Originally, staff officers were distinguished from line officers only by the details of their uniforms, such as number of buttons on lapels, cuffs and pockets, epaulets, color, cut of coat, or amount of gold lace.

Uniform regulations issued 1 May 1830 specified that a Purser should have, in addition to the live oak leaf and acorn (which appeared on the collars of all officers in varying abundance) a cornucopia embroidered on the collar of his full dress coat. In 1841 the distinguishing mark on the Purser's collar was changed to a 4" row of gold embroidered oak leaves and acorns.

A modification of the uniform regulations, dated 27 May 1847, provided gold epaulets for the Purser on which was a solid crescent with the Old English letters "P.D." in silver within the crescent. In September 1852 the letters "P.D." were abolished.

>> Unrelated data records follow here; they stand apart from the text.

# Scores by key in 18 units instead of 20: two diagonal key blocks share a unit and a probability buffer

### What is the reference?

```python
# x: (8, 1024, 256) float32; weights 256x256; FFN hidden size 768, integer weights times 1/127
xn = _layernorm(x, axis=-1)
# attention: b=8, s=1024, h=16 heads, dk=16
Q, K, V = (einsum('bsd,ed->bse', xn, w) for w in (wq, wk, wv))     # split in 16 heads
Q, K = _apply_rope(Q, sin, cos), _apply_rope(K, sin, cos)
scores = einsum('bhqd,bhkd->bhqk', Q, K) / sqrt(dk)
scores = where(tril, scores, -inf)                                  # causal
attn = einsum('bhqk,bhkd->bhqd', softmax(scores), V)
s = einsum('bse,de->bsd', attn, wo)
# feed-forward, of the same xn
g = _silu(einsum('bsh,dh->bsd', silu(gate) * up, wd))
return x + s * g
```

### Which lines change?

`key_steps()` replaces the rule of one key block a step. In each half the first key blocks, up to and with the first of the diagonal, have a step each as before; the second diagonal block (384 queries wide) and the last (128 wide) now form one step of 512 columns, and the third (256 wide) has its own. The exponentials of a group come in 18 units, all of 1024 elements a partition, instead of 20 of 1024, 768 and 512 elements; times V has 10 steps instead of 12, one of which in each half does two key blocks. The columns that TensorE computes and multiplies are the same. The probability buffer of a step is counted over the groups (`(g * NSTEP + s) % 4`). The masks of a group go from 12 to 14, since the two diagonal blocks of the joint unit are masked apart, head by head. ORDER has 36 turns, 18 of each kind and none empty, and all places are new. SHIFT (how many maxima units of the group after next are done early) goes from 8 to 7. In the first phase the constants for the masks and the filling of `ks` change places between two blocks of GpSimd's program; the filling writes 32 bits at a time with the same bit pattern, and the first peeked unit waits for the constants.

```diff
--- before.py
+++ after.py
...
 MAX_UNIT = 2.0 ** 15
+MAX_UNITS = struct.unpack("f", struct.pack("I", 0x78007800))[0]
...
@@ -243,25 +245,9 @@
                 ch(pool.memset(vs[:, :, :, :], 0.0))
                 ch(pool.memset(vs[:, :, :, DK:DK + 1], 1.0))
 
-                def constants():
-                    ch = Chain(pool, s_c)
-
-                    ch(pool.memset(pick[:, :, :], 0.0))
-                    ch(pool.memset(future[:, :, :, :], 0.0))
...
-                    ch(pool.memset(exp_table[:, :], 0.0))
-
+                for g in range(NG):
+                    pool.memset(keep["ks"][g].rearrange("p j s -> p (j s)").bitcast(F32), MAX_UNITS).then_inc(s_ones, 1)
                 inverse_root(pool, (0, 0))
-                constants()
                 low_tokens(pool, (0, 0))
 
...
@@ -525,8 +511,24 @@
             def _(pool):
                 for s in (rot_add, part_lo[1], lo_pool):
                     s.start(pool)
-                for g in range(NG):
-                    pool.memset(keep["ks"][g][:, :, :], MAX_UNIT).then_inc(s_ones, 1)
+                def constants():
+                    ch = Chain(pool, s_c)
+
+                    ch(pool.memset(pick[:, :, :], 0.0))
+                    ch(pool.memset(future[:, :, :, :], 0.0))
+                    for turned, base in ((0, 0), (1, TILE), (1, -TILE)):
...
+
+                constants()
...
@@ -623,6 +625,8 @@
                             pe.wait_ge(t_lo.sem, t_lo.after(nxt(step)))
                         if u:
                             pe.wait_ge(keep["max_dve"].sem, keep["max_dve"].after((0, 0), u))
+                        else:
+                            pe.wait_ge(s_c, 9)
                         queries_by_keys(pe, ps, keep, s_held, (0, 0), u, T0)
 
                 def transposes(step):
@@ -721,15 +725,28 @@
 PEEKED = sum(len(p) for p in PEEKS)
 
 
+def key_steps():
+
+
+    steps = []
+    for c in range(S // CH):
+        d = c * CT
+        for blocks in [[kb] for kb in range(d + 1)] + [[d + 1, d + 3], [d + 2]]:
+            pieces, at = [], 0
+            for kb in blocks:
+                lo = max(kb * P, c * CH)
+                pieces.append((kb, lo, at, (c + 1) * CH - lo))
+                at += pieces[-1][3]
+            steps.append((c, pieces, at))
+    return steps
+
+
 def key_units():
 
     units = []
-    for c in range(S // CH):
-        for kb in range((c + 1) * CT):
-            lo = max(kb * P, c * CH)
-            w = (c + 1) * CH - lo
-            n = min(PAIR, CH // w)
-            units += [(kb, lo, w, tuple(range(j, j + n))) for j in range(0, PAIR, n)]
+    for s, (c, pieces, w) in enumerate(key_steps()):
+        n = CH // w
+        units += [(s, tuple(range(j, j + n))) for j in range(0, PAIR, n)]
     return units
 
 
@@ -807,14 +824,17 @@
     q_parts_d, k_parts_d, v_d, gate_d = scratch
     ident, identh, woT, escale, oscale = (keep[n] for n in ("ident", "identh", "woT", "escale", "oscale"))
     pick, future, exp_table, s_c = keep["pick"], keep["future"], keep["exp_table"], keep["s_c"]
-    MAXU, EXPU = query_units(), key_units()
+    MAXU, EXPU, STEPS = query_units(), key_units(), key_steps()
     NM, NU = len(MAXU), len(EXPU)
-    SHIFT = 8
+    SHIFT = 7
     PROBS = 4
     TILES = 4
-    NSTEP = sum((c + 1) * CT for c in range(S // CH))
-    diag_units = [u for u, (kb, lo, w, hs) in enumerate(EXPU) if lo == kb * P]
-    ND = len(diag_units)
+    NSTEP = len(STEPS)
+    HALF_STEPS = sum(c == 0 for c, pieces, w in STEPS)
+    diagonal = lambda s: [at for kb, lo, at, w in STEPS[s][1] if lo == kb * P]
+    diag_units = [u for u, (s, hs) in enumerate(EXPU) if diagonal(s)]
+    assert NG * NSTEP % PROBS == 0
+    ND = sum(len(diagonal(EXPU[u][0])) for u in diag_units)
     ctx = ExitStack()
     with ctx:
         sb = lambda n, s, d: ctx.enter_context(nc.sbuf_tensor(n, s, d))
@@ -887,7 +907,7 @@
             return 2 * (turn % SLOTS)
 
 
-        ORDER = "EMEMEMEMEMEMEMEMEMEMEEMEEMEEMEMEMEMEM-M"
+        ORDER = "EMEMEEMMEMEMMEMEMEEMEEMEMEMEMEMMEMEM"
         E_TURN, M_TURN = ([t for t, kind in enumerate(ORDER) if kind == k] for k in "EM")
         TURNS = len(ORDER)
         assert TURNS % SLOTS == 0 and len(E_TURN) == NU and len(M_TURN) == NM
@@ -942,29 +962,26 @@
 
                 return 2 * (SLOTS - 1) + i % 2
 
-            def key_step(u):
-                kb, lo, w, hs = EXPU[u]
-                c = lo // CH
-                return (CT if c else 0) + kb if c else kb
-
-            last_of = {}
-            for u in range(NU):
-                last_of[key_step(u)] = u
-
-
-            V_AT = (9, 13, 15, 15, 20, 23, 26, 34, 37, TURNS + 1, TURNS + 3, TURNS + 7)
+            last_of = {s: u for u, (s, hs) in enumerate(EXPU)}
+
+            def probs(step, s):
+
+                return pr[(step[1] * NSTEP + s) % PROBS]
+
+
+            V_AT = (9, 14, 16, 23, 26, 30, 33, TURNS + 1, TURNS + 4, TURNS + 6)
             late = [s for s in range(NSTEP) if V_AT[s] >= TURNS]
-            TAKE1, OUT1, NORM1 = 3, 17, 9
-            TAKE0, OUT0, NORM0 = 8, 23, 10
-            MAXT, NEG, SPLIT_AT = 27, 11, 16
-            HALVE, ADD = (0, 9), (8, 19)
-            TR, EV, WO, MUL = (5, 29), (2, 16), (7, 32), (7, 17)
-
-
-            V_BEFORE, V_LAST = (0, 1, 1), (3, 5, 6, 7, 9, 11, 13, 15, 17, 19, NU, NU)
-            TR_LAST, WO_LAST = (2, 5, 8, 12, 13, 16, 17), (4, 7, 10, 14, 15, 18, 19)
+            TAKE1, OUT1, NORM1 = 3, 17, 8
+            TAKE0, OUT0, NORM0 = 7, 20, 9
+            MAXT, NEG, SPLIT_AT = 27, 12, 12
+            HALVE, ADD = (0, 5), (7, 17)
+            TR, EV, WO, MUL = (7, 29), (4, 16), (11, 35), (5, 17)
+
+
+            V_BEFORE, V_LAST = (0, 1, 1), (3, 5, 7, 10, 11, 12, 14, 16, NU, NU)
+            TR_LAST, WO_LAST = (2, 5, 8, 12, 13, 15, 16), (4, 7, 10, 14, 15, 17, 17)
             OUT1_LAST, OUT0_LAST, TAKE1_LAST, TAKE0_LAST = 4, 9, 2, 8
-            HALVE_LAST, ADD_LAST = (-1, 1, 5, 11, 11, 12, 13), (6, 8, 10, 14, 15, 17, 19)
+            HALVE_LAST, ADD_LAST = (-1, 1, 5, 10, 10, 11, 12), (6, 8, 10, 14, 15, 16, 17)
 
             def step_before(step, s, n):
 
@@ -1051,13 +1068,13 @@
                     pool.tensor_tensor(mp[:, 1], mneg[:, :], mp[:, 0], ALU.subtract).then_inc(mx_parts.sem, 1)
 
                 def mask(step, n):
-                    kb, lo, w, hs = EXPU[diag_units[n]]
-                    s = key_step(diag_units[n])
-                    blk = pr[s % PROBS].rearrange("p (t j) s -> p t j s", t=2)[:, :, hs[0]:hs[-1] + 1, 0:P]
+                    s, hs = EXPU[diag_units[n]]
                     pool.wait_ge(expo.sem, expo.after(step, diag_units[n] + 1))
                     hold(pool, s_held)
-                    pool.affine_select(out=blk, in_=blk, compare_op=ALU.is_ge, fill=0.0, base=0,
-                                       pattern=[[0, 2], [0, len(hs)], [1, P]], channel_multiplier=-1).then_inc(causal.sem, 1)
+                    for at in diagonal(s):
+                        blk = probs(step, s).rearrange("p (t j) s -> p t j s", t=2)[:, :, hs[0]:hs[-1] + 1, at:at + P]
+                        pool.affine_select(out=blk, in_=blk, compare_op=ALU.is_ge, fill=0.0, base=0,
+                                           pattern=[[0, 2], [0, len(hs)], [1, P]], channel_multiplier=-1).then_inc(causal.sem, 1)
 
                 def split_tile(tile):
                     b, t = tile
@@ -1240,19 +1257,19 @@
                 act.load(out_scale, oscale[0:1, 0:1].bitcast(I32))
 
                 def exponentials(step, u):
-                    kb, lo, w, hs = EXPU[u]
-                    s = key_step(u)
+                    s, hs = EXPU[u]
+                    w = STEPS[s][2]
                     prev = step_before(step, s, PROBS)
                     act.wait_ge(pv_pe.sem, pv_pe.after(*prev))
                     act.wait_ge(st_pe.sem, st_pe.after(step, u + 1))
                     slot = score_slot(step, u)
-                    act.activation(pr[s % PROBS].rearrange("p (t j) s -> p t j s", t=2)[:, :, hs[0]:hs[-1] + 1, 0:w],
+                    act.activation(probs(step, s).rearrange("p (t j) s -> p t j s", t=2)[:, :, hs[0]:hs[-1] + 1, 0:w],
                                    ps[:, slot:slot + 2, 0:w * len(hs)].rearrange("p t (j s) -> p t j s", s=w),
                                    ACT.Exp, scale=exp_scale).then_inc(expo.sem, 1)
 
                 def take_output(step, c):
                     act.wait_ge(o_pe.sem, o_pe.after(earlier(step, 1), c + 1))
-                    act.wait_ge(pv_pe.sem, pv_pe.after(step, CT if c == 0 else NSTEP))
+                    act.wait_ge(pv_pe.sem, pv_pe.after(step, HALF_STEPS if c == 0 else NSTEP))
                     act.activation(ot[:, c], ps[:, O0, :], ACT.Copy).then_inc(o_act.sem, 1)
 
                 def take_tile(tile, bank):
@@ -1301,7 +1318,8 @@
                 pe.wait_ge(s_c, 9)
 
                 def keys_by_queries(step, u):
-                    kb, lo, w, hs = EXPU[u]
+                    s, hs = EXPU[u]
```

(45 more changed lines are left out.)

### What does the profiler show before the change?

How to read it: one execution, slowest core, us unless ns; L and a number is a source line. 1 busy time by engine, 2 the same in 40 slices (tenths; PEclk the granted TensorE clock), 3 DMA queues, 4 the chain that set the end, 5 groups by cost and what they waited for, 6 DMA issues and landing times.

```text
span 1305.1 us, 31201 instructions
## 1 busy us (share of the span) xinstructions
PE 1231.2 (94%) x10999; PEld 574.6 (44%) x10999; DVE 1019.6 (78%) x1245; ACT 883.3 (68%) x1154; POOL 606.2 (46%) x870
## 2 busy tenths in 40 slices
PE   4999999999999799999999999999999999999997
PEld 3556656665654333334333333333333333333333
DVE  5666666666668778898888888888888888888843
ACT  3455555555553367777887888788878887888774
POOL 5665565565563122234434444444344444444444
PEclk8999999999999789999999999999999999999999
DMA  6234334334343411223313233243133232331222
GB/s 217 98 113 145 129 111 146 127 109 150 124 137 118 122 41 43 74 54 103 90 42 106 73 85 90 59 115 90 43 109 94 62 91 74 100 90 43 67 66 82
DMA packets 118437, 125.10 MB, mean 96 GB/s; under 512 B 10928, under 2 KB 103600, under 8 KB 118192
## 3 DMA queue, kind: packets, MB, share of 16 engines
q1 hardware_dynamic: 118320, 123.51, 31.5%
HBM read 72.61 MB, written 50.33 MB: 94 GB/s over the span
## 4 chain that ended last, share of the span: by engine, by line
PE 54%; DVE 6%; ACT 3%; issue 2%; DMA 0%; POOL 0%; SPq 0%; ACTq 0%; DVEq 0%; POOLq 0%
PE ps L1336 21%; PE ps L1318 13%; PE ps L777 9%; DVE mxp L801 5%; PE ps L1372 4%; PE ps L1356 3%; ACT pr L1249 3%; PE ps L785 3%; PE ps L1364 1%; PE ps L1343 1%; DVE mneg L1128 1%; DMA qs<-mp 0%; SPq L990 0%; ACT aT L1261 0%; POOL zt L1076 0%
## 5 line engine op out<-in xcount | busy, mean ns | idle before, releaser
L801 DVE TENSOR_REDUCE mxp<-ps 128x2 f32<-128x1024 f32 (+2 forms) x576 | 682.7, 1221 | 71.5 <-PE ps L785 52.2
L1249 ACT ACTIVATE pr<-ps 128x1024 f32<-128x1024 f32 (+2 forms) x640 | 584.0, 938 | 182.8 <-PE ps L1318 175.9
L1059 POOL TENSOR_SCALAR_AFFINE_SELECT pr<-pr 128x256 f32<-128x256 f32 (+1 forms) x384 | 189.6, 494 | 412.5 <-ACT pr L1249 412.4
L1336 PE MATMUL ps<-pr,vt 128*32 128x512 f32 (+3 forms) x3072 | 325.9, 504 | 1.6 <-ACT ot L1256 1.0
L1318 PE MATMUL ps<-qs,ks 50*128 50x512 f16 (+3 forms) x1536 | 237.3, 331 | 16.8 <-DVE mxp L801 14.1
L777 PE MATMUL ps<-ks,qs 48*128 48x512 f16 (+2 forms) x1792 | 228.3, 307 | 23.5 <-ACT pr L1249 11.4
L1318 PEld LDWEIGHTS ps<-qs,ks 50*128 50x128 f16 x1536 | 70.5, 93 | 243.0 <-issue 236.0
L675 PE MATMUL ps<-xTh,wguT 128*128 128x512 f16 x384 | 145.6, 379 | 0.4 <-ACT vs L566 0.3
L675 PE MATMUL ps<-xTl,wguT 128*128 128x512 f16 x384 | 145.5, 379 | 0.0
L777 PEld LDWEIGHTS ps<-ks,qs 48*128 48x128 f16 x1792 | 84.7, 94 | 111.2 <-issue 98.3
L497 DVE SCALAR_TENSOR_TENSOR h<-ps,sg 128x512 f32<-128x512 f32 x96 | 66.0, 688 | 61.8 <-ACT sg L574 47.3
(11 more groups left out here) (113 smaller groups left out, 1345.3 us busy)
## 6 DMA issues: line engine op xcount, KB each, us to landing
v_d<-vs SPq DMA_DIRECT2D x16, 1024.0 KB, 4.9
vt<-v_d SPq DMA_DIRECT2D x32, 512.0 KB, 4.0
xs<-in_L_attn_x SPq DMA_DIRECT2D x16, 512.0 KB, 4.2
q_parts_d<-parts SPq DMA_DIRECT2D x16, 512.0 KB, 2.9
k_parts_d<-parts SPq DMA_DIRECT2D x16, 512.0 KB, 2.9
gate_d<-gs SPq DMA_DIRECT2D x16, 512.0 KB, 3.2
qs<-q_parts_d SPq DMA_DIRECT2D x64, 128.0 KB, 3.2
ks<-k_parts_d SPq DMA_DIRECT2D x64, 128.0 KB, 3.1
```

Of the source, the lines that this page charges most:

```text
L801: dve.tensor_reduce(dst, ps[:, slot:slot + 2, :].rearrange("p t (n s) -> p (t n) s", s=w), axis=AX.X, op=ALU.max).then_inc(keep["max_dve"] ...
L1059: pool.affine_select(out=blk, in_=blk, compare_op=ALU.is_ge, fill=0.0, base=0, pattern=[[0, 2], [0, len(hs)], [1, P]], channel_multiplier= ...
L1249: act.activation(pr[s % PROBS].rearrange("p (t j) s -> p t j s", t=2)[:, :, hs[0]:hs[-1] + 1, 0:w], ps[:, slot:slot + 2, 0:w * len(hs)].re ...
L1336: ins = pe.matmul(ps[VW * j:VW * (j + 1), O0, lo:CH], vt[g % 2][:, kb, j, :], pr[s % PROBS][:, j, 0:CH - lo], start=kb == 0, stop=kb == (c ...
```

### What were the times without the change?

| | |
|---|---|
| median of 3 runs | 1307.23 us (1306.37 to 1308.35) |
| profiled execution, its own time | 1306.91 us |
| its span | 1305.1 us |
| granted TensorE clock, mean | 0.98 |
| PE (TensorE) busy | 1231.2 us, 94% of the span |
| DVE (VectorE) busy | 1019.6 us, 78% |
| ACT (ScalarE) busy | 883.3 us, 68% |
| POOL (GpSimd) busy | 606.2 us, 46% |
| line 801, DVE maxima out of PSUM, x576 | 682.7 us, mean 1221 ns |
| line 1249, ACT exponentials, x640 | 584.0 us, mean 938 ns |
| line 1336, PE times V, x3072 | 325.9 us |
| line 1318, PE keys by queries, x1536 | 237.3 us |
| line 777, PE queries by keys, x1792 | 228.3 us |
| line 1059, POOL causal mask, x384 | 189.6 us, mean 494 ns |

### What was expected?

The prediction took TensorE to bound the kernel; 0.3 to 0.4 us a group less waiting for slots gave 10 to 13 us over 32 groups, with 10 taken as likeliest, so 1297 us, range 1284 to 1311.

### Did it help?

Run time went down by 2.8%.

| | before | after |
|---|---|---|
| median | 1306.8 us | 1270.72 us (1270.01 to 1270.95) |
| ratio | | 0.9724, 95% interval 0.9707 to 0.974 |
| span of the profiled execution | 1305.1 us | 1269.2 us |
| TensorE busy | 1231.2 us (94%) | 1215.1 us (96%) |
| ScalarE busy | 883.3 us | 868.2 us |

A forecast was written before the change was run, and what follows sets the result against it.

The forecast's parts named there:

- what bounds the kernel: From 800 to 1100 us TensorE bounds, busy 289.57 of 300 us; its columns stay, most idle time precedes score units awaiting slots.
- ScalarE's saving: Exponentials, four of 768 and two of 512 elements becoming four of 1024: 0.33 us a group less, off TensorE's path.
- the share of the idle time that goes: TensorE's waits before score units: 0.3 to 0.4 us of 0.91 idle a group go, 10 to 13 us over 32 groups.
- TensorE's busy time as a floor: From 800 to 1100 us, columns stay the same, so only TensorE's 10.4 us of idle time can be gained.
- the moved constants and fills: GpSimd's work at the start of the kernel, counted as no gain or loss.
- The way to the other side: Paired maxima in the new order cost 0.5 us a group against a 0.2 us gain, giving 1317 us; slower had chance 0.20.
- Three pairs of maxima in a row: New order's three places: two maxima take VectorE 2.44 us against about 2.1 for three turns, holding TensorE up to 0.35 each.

By General Order of 23 August 1856, Pursers were required to wear the uniform of their relative rank with the exception of the lace on the pantaloons; their corps device on epaulets, shoulder straps and cap remaining the same. As late as 1862 uniform regulations did not distinguish among the different staff corps. In January 1864 the various corps were again assigned distinguishing marks, with the Pay Corps insignia being a silver oak sprig worn on the shoulder straps and in the wreath of the cap.

In regulations of 1905, while the insignia of the Pay Corps remained "a silver oak sprig", the pattern was a little different. Instead of the three leaves and two acorns standing out separately from the stem as heretofore, the three leaves and three acorns (one acorn having been added) were brought together at the stem of the sprig inscribed in a rectangle.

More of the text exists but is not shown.